Ülkemizin en zayıf yönü, en yumuşak karnı döviz kurudur. Döviz kurunun önemi de, ham medde ve ara mal noktasında ithalata bağımlı olmamızdan kaynaklanır. Tek çözüm, cari açığı sıfırlamak, ihracatla ve turizm geliriyle döviz fazlası oluşturmak, ithal ettiklerimizi içeride üretmek. Döviz açığı olmayan, cari fazla veren ve yüzde ondan fazla büyüyen bir ülkede istedikleri gibi döviz kurunu yükseltemezler, bir gecede dövizi iki katına çıkaramazlar. Giderek o güzel günlere doğru ilerliyoruz. Son aylarda 220 milyar doları aşan ihracatımızla cari açığımız kalmadı diyebiliriz. Bu üretim ve ihracatı giderek yükseltir ve ithalatı da kısabilirsek, dövizde istikrar sağlanacak, enflasyon düşecek, sıfır faiz veya faizsiz bir ekonomiyle yolumuza devam edeceğiz. Üreten kazanacak, vurgun ve soyun düzeni sona erecek.

 

Evet, ülkemiz döviz yönünden iki binlerin ve öncesinin ülkesi değil. Bu ülkenin şirketlerinin ve fertlerinin bankalarda 240 milyar dolar mevduatı var. Bu ülke ve hükümeti, üç-beş spekülatör karşısında çaresiz değildir. Ancak biraz hırpalanırız, biraz zarar görürüz, piyasanın oturması biraz zaman alır.

 

Evet, faiz lobileri boş durmuyor. Yatarak soyanlar, üretmeden kazananlar harekete geçti. Çünkü Allah'ın Kur'an'ında haram kıldığı faizi düşürmek ve hatta sıfırlamak isteyen, bu ülkeyi faiz- dolar kısır döngüsünden, kıskacından çıkarmak isteyen bir iktidar var. Karşıda faiz kazancından vazgeçmek istemeyen ve düşük faiz politikasına direnen mihraklar, içeride ve dışarıda lobiler var. "Efendim, enflasyonun olduğu bir ülkede faiz düşerse, eksi faiz bu ülke için felaket olurmuş (!) Tasarrufu, parası olanlar, parasını nerede değerlendirecekmiş!" Biz de diyoruz ki, devlet, bu tasarruf sahiplerine faiz dışında yeni ve güvenli alternatifler sunmalı, bankalar faiz yerine kâr payı dağıtmalı. Tasarrufçular gerekirse uzun vadeli paralarını kâr pay dağıtan banklarda tutmalı, borsadaki şirketler de kâr payı dağıtmalı. Biz inanıyoruz ki, faiz bereketsizliğe yol açar, zengini daha zengin, fakiri daha fakir yapar, faizin yüksek olduğu ülkede yatırım ve üretim olmaz.
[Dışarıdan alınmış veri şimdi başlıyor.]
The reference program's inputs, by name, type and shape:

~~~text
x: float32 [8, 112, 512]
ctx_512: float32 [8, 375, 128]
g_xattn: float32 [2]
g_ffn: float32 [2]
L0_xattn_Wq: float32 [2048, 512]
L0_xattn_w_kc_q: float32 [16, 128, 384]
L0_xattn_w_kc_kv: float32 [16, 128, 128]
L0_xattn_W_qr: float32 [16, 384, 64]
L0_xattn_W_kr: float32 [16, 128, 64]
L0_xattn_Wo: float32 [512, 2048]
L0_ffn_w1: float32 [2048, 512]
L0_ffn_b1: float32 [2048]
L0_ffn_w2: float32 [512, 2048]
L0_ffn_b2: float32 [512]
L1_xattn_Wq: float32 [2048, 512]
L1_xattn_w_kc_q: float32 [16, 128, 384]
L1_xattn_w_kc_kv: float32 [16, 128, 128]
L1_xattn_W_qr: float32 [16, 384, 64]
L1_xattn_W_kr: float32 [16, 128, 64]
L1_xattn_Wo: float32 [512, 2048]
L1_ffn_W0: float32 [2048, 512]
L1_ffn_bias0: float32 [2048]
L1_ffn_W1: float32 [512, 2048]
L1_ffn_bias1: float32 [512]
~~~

Bedava para kazanmak varken insanlar niçin riske girip de yatırım ve ticaret yapsın? İşte bu kısır döngüyü kırmak ve ülkemizi faiz soygunundan kurtarmak için adımlar atılmalı, yeni bir politika benimsenmeli. İşte Sayın Erdoğan bunu yaptı, faiz lobileri, soyguncular bundan rahatsız, stokçular bu yüzden harekete geçti. Biraz sabır diyoruz.

 

Tarımda ve sanayide iyi bir planlama ve teşvik sistemi, piyasada iyi bir denetim ve yanlış yapanlara caydırıcı cezalar, bu ülkenin önünü açacaktır.